Рабы кинулись к корыту. «А ты что встал, Двадцать Шестой? — толкнула меня под руку та самая рабыня с розочкой, — слышал, что сказали?» И, махнув на меня рукой, она тоже побежала к корыту. Я побежал за ней… Голые рабы и рабыни, стоя на коленях лакали мутную кашицу — вода с перемешанными там кусками хлеба, отрубей и еще чего-то… Такую еду я готовил свиньям в гостинице Баруса… В желудке засосало и я, опустившись на колени, присоединился к рабам… После голодного дня и голодной ночи даже эта отвратительная еда показалась.. ну, не вкусной, но вполне приемлимой… За нашими спинами топтались те, кому места у корыта не хватило…. Через четыре глотка меня вдруг затошнило… От этого пойла, от шумного чавканья рабов, от запаха немытых тел… Меня оттолкнули, моё место заняла пышногрудая и толстозадая рабыня. Я отполз в сторону, засунул два пальца в рот и меня вырвало. Я растянулся на земле ничком, мне стало немножко легче. «Всё!!! Хватит! Строится, свиньи!» — раздался крик раба и, раздавая удары хлыста направо и налево, он принялся разгонять рабов от корыта. «Строится по двое!» Пинками и ударами хлыста он построил нас в колонну и погнал за угол сарая. Там нас выстроили в один ряд и два голых раба принялись поливать нас водой из шлангов. Сперва вода казалась холодной, но через некоторое наши тела привыкли…. И это было очень приятно: помыться впервые за такое время. Смыть с себя грязь, сперму, мочу. Такие же ощущения, наверное, испытывали все рабы, все плескались и радовались… «Мойся, раб!- та рабыня с розочкой на заднице плеснула в меня пригоршней воды. — Мойся, раб должен часто подмываться!»

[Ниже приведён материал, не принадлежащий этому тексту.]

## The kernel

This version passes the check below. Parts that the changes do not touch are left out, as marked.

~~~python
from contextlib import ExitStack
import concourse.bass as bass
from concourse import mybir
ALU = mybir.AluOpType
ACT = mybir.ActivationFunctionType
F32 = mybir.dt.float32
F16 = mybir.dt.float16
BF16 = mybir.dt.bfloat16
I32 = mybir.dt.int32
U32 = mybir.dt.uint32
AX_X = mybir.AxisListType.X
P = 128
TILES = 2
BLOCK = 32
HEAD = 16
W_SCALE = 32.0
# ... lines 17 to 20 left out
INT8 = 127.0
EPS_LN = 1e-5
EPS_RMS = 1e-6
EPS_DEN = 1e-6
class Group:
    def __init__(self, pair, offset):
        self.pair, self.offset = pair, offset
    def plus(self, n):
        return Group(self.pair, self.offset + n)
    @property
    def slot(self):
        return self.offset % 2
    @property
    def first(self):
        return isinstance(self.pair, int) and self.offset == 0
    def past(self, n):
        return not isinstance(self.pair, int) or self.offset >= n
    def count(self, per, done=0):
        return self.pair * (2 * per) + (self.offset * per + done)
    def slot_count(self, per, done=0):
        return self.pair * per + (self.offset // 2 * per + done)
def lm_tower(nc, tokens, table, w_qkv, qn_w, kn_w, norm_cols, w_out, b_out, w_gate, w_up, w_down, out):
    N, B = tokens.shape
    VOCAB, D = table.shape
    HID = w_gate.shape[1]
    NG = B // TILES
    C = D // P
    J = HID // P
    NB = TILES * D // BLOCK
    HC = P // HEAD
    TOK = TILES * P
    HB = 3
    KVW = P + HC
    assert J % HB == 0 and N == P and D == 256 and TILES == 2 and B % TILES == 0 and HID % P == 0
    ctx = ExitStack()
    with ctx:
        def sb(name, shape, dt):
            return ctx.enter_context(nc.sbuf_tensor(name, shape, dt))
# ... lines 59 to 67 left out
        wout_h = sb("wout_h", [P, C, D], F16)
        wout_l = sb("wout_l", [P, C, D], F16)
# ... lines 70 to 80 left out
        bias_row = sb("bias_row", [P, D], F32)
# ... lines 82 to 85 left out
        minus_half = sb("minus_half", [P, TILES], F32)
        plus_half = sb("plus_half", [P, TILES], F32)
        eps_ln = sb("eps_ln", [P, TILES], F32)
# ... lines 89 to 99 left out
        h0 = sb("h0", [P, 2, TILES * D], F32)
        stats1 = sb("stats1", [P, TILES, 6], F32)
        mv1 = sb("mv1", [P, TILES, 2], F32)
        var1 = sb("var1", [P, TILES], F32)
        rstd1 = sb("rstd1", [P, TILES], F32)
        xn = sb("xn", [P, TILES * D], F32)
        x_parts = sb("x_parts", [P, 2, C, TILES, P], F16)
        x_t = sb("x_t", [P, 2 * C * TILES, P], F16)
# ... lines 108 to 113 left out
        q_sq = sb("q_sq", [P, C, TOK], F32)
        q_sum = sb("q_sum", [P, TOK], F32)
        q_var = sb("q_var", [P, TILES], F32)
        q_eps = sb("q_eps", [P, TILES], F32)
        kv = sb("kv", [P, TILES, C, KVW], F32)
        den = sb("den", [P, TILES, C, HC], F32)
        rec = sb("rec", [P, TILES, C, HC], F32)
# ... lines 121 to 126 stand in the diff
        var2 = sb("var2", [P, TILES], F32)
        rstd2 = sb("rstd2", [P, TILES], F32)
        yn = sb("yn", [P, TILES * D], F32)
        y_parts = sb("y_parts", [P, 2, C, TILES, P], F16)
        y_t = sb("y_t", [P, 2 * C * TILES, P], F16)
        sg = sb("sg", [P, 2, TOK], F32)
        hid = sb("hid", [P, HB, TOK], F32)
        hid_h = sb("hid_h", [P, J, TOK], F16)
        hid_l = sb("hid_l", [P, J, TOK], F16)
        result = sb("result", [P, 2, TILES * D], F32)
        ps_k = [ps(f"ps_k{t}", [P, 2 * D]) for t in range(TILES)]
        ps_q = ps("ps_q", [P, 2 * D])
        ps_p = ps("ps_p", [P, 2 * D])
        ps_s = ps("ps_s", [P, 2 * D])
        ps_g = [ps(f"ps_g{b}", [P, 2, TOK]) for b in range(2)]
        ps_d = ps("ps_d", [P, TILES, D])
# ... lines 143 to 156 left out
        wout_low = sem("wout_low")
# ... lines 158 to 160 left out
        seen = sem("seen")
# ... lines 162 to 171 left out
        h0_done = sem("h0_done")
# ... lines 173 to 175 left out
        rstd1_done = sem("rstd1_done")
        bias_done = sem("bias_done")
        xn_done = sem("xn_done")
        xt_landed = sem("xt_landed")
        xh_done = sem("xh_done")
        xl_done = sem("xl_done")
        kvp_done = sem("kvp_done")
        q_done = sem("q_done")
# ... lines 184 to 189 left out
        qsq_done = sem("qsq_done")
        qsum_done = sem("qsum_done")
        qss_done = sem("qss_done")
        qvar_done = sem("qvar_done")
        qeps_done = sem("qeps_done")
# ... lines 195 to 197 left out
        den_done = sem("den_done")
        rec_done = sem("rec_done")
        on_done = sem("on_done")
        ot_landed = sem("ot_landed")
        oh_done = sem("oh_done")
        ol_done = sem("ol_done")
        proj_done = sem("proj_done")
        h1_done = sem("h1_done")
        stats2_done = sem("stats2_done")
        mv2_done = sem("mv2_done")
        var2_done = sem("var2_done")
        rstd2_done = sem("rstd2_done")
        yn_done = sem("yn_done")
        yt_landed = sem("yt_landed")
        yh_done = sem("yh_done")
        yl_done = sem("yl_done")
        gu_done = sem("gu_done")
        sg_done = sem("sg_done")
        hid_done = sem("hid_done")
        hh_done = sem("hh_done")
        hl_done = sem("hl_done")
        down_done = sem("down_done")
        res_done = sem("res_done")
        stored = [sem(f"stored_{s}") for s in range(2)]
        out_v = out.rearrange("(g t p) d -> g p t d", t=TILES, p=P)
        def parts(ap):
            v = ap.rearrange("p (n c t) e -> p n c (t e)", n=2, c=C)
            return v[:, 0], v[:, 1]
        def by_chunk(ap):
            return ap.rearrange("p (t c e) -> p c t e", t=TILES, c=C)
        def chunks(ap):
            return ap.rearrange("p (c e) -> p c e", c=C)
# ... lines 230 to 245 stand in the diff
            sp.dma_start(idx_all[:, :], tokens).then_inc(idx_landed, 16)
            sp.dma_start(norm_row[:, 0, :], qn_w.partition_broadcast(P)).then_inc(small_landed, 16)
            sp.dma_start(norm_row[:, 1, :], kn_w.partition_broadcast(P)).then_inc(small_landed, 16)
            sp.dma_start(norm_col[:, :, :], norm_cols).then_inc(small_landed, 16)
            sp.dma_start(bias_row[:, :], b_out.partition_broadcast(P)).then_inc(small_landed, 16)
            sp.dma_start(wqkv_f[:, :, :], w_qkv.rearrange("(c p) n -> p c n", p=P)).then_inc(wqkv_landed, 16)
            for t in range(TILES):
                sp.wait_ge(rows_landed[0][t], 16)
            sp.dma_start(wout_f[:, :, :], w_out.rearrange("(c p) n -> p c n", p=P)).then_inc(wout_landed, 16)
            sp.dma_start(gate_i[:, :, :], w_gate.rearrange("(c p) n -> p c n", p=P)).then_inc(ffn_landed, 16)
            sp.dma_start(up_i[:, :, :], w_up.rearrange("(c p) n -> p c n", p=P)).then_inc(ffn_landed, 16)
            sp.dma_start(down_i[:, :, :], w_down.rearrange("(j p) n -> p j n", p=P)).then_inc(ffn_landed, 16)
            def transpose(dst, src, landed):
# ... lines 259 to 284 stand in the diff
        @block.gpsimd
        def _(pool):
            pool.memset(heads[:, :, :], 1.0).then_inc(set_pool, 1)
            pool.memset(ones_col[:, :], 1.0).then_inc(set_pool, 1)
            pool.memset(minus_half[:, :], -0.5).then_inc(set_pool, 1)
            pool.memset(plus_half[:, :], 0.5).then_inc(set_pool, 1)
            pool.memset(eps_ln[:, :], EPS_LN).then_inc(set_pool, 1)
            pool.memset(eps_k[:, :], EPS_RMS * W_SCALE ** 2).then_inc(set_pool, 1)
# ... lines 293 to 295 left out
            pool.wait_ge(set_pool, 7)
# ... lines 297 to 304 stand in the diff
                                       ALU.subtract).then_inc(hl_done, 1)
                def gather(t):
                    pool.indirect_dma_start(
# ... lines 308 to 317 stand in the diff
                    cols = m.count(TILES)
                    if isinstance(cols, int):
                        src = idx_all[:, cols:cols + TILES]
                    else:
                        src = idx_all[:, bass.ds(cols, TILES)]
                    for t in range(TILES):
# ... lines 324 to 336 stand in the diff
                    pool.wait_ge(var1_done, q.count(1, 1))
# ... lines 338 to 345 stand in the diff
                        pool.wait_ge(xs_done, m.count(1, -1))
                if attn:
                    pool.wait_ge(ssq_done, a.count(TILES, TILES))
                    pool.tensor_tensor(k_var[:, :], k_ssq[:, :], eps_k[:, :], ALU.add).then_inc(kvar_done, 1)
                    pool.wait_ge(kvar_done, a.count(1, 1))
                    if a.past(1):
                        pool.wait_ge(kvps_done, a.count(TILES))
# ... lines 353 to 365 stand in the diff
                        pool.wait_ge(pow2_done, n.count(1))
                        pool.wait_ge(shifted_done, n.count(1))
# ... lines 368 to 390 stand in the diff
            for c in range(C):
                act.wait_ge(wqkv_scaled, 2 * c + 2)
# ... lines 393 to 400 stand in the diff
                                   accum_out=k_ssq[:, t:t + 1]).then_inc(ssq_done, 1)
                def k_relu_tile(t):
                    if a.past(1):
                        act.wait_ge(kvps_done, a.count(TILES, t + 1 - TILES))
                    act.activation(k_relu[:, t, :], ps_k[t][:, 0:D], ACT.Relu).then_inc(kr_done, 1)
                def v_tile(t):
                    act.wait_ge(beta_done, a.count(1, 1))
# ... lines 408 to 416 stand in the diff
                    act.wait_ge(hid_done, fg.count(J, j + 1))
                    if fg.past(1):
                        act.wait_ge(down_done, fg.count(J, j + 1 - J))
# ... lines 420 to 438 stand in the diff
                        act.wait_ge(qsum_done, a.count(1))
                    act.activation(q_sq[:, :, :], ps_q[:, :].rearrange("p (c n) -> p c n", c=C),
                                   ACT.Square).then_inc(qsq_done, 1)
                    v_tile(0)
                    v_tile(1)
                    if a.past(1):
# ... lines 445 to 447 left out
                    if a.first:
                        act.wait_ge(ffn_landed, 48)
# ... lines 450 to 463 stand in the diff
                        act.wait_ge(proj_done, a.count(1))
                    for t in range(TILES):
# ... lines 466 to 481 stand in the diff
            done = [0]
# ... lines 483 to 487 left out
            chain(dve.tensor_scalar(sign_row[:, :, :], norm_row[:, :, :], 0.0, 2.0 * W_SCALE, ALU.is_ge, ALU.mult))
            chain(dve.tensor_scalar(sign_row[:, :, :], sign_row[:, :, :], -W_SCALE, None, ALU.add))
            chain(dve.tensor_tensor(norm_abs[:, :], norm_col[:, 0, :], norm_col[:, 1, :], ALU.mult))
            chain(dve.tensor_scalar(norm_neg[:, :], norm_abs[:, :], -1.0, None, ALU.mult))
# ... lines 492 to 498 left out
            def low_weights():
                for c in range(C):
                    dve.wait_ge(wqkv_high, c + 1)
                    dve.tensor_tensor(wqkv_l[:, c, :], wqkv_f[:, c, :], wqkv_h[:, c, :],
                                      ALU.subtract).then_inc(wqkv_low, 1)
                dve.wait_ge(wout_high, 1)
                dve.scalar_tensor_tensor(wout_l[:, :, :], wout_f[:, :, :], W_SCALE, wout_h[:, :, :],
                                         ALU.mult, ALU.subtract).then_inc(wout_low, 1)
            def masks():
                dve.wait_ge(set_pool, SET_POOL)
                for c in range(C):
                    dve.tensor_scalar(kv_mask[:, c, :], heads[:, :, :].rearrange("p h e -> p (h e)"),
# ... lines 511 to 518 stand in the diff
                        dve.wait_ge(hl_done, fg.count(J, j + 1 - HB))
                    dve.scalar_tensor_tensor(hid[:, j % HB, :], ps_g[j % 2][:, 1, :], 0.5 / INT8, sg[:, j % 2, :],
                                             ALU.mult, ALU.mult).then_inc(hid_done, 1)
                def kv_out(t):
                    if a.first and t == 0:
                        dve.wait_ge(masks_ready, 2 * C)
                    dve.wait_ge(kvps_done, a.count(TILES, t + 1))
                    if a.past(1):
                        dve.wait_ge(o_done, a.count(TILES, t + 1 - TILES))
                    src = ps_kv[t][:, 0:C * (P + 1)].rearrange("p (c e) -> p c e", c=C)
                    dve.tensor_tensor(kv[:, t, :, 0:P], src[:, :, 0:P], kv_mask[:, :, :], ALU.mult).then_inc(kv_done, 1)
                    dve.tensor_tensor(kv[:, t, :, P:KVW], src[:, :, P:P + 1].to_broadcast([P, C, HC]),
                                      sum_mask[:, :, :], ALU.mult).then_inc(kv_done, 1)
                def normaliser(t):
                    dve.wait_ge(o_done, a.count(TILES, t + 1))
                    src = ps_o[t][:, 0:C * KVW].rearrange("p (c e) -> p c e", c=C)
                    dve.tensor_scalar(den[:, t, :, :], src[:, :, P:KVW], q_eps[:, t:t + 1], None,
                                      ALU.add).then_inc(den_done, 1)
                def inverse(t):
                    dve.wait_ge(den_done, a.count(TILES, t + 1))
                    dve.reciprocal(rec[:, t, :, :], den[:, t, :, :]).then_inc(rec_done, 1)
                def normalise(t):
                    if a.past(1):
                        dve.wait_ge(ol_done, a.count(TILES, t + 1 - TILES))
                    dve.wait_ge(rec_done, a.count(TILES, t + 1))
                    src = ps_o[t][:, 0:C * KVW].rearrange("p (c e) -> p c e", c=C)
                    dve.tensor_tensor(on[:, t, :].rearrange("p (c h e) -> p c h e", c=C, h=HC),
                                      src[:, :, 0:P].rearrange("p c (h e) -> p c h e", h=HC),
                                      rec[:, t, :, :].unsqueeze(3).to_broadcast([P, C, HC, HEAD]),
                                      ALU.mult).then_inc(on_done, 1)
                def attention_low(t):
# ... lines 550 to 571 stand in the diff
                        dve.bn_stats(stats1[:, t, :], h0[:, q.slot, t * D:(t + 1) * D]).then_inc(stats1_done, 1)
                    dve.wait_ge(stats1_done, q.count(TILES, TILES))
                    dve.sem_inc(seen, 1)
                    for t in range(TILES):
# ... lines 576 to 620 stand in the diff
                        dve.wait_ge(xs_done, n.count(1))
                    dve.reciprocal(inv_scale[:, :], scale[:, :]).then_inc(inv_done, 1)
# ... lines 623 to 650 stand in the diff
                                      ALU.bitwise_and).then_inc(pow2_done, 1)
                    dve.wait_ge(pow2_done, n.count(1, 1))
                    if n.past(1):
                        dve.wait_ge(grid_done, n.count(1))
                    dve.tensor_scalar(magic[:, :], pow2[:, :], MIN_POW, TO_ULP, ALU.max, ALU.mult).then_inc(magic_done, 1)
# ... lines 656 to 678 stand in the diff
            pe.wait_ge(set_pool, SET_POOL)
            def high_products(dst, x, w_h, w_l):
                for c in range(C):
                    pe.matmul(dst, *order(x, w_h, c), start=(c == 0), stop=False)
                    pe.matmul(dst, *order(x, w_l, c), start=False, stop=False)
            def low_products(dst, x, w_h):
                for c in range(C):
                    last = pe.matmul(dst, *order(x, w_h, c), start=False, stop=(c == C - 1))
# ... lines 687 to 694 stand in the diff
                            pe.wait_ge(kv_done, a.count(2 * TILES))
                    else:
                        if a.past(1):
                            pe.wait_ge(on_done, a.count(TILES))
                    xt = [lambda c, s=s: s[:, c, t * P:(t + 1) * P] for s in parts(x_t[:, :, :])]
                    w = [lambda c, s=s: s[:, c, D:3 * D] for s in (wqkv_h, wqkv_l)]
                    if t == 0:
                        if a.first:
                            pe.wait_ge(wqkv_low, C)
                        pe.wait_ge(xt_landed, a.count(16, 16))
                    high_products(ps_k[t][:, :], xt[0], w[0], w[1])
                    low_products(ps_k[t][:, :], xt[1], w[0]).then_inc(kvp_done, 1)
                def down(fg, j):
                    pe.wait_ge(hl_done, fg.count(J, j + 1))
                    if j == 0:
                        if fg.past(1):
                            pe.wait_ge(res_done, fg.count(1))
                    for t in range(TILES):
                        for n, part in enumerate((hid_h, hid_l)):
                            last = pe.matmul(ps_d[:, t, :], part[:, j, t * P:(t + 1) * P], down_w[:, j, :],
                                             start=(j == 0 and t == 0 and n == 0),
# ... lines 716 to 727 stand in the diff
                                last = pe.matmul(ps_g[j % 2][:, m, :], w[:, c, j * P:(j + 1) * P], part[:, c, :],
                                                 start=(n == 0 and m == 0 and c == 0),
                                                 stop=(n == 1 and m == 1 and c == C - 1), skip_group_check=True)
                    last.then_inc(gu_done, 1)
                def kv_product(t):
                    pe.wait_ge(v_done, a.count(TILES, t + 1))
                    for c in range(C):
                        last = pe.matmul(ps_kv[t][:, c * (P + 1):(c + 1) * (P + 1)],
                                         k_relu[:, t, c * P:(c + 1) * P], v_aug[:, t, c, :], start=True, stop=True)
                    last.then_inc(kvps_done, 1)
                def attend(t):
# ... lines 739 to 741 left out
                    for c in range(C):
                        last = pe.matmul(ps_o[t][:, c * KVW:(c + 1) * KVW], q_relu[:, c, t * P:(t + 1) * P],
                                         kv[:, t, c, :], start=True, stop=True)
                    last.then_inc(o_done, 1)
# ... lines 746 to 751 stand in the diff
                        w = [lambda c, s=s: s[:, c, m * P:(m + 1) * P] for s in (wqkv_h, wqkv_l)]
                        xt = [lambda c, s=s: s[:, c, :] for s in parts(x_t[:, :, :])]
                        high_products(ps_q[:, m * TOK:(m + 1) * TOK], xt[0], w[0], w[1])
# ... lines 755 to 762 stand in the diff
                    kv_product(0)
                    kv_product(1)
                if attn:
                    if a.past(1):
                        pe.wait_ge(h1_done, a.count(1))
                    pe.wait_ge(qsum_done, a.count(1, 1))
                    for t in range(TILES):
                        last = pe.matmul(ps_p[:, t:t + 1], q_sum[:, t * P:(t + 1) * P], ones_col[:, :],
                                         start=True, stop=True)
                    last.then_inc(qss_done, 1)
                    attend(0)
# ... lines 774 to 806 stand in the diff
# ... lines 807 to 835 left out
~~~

Снова пинками, бранью и хлыстом нас заставили построиться в колонну по двое и погнали… Шли мы недолго, какими-то переулками мимо каменных домов, нас завели в просторное помещение. И оставили. Тонкая перегородка отделяла нас от какого-то зала, где шумели люди и играла музыка…
Это была аукционная зала. Здесь оптовые торговцы рабами продают только что пригнанный товар. Здесь самое главное — показать телосложение раба и постараться его продать побыстрее. Обычными покупателями на таких аукционах являютя мелкооптовые перекупщики, которые отбирают себе рабов по вкусу, а потом уже занимаются их обучением, подготовкой и перепродают намного дороже. В розницу. В работорговле — строгое разделение труда… Хотя на таких аукционах иногда покупают и по одному рабу или рабыне… Какие-нибудь небогатые горожане, старые сластолюбцы или ремесленники, которые ищут помощника в работе и постоянную куклу для развлечений после работы. В хороший дом отсюда не попасть — необученные рабы знатным господам не нужны. А вот в плохой дом попасть можно. Цены здесь ниже.
«Как же так можно? — шепотом возмущался мой темнокожий спутник (теперь я мог называть его Двадцать Пятый) — Продавать необученных рабов? Ведь из меня можно сделать такого замечательного раба для наслаждений и получить за меня огромный доход!» «Молчи, дурак, — оборвала его Двадцать Четвертая — та рабыня с розочкой на ягодице — ты раб и не тебе решать… Я была такой чудесной рабыней для наслаждений, но надоела хозяину и он продал меня за три сольдо».
За стеной шумел зал. Хозяин выводил нас по десятку… Мы стояли и ждали своей очереди. Зал шумел, свистел и хохотал… «Пошли!» — махнул рукой раб, которого мы должны были звать Госпожа.. Гуськом мы вышли на сцену, ярко освещенную сцену, морщась от света, направленного на нас. Кто сидит в зале, нам не было видно.. Зато нас было видно отчетливо со всех сторон. «Продается группа — семь рабов и три рабыни» — отчетливо произнес Госпожа.
Подчиняясь командам, мы поворачивались спиной к залу, боком, опускались на четвереньки и делали на четвереньках круг по сцене.
«Я хочу купить вот этого, Двадцать седьмого, — вдруг отчетливо раздался трескучий голос. — Мне нужен пастушок». Двадцать седьмой — это мой темнокожий спутник. Я скосил на него глаза. Видно было, что он сразу же приуныл. Ведь он мечтал быть рабом для наслаждений, а ему предстояло стать козопасом… Н-да, и трахать его будут грязные пастухи, такие же рабы, как он…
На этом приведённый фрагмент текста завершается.